Ich will die Zah­len nicht in der Höhe kom­men­tie­ren, zumal die Sys­te­ma­tik der Unter­su­chung durch­aus zu dis­ku­tie­ren ist – aber die Ten­denz ist natür­lich völ­lig rich­tig. Wir bekla­gen seit Jah­ren, dass es zu viel Ver­wal­tung gibt. Im Gesund­heits­sys­tem hat sich durch den gegen­sei­ti­gen Kon­troll­wahn eine enorme Büro­kra­tie aus­ge­brei­tet. So ent­steht eben nicht nur Ver­wal­tungs­auf­wand bei den Kran­ken­kas­sen, son­dern auch bei den Ärz­ten, die sich fort­wäh­rend gegen­über den Kran­ken­kas­sen recht­fer­ti­gen müs­sen – und bei den Kran­ken­häu­sern, die heute bei jeder sta­tio­nä­ren Behand­lung nach­wei­sen müs­sen, dass wirk­lich sta­tio­när behan­delt gehörte. Das kos­tet nicht nur wahn­sin­nig viel Geld, son­dern auch Zeit bei der Pati­en­ten­be­hand­lung. Das alles ist Folge der seit Jah­ren in Deutsch­land wirk­lich schlech­ten Gesetz­ge­bung im Gesund­heits­we­sen. Und schlechte Gesetze kann man eben nur umset­zen mit viel Ver­wal­tung, viel Admi­nis­tra­tion und viel juris­ti­schem Sach­ver­stand. Das ist das Kern­pro­blem in Deutsch­land.

Wie ist denn das Ver­hält­nis der Ärz­te­kam­mer zum deut­schen Gesund­heits­mi­nis­ter ins­ge­samt?
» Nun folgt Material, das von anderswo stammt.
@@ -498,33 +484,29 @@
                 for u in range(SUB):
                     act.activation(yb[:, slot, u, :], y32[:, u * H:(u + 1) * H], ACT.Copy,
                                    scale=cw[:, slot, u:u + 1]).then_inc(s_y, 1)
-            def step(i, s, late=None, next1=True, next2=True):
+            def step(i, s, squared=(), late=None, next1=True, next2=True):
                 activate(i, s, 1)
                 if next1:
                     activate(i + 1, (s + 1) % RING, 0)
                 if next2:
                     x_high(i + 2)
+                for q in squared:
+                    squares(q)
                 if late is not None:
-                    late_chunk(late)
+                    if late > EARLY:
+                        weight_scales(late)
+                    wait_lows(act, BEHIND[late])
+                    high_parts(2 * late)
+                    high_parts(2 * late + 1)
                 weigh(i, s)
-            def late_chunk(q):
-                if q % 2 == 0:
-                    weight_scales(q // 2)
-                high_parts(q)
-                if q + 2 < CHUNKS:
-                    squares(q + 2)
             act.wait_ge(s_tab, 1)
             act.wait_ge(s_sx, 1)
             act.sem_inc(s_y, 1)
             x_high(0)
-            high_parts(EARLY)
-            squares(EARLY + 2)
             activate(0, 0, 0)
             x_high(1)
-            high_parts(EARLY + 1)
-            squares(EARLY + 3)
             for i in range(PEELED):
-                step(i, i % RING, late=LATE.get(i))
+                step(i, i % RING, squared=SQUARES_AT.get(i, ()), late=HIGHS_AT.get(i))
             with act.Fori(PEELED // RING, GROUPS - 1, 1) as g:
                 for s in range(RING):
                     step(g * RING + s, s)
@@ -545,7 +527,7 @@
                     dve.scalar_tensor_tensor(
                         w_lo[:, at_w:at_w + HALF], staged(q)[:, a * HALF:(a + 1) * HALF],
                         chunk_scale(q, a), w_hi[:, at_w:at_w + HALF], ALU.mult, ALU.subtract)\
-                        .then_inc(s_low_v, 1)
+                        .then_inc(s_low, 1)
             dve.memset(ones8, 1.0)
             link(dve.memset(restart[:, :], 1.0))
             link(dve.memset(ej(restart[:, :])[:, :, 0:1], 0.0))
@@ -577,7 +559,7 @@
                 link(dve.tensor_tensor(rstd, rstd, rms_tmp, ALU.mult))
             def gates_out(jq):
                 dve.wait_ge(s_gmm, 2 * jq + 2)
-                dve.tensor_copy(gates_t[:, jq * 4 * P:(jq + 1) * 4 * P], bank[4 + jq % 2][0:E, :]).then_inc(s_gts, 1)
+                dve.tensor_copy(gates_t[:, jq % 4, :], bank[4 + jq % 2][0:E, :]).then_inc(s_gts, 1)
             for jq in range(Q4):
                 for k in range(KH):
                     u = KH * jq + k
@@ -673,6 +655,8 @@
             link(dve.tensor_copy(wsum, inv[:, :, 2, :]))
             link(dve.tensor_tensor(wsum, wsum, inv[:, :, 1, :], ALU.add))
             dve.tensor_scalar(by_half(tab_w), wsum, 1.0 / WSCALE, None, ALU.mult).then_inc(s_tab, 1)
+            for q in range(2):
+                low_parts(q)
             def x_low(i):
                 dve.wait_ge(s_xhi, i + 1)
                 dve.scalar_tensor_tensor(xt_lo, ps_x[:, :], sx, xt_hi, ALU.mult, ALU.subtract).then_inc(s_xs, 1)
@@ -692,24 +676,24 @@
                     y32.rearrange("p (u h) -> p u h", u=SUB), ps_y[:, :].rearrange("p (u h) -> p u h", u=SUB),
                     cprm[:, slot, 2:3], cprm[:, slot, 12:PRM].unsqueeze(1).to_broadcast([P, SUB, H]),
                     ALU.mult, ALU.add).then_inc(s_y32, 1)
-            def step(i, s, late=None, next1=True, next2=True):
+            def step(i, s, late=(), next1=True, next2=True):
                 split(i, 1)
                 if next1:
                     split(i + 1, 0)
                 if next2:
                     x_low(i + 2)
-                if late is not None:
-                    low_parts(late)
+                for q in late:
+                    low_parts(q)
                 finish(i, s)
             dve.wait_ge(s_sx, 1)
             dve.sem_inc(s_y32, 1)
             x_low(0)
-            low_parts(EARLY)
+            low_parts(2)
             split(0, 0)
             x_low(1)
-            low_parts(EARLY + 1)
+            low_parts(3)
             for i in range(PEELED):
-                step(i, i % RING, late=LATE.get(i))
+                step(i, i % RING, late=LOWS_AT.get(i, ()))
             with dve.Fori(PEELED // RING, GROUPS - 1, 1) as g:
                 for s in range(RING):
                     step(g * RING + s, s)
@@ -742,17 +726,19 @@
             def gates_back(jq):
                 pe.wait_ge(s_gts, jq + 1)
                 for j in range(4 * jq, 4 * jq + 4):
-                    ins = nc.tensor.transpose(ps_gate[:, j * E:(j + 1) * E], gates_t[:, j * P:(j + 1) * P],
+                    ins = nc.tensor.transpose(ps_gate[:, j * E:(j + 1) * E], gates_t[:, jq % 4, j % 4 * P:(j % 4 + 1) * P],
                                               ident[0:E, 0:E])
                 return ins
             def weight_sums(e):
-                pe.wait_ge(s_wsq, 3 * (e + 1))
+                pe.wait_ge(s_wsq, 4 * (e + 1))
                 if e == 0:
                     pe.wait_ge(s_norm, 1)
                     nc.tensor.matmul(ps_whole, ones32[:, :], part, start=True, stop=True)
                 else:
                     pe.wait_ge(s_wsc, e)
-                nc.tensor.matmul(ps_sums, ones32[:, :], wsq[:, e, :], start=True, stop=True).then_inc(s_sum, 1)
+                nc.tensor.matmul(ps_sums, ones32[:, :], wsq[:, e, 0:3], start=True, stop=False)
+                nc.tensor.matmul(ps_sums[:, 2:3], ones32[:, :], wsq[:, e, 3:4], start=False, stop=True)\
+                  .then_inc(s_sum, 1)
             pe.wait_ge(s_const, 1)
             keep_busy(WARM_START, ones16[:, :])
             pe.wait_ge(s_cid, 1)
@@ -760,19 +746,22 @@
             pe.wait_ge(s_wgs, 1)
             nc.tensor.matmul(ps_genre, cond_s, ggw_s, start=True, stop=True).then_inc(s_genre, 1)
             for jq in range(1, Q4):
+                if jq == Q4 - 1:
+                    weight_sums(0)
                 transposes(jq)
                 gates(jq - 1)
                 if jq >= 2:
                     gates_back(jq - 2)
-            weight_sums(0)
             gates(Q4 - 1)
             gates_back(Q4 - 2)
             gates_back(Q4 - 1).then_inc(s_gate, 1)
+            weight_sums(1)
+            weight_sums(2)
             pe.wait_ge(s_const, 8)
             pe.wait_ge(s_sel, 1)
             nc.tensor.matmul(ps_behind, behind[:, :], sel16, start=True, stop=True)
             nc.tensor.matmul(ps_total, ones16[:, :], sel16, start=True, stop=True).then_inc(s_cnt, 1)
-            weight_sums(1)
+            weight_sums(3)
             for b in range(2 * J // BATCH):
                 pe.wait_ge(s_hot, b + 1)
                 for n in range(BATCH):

Wir sind neun Jahre lang durch das tiefe gesund­heits­po­li­ti­sche Tal von Ulla Schmidt gegan­gen. Die Kom­mu­ni­ka­tion war außer­or­dent­lich schwie­rig und fast immer von ideo­lo­gi­schen Dif­fe­ren­zen über­la­gert. Mit der gegen­wär­ti­gen Regie­rungs­kon­stel­la­tion haben wir eine völ­lig neue Dia­log­kul­tur ent­wi­ckelt. Wir haben viele Defi­zite im Gesund­heits­we­sen gemein­sam iden­ti­fi­ziert, haben Pro­blem­be­wusst­sein geschaf­fen. Wir waren uns einig, dass man Ver­sor­gungs­man­gel nicht weg­dis­ku­tie­ren kann, son­dern dass man kon­krete Maß­nah­men ergrei­fen muss. Kein wei­te­res Kos­ten­dämp­fungs­ge­setz, son­dern ein Ver­sor­gungs­struk­tur­ge­setz, das das Poten­tial hat, dau­er­hafte Lösun­gen anzu­ge­hen. Aber kein Licht, wo nicht auch Schat­ten. Trotz aller Bemü­hun­gen aus dem Minis­te­rium haben wir in Deutsch­land das Kurio­sum einer Koali­ti­ons-inter­nen Oppo­si­tion. Und daran schei­tern oft die gro­ßen Ansätze. Und dann ist auch noch die not­wen­dige Bun­des­rats­mehr­heit nach dem Regie­rungs­wech­sel schnell dahin geschmol­zen. Viele, zu viele gute Ideen wer­den in die­ser poli­ti­schen Kon­stel­la­tion zer­re­det. Aber wir blei­ben dran, man­che The­ra­pien dau­ern eben etwas län­ger.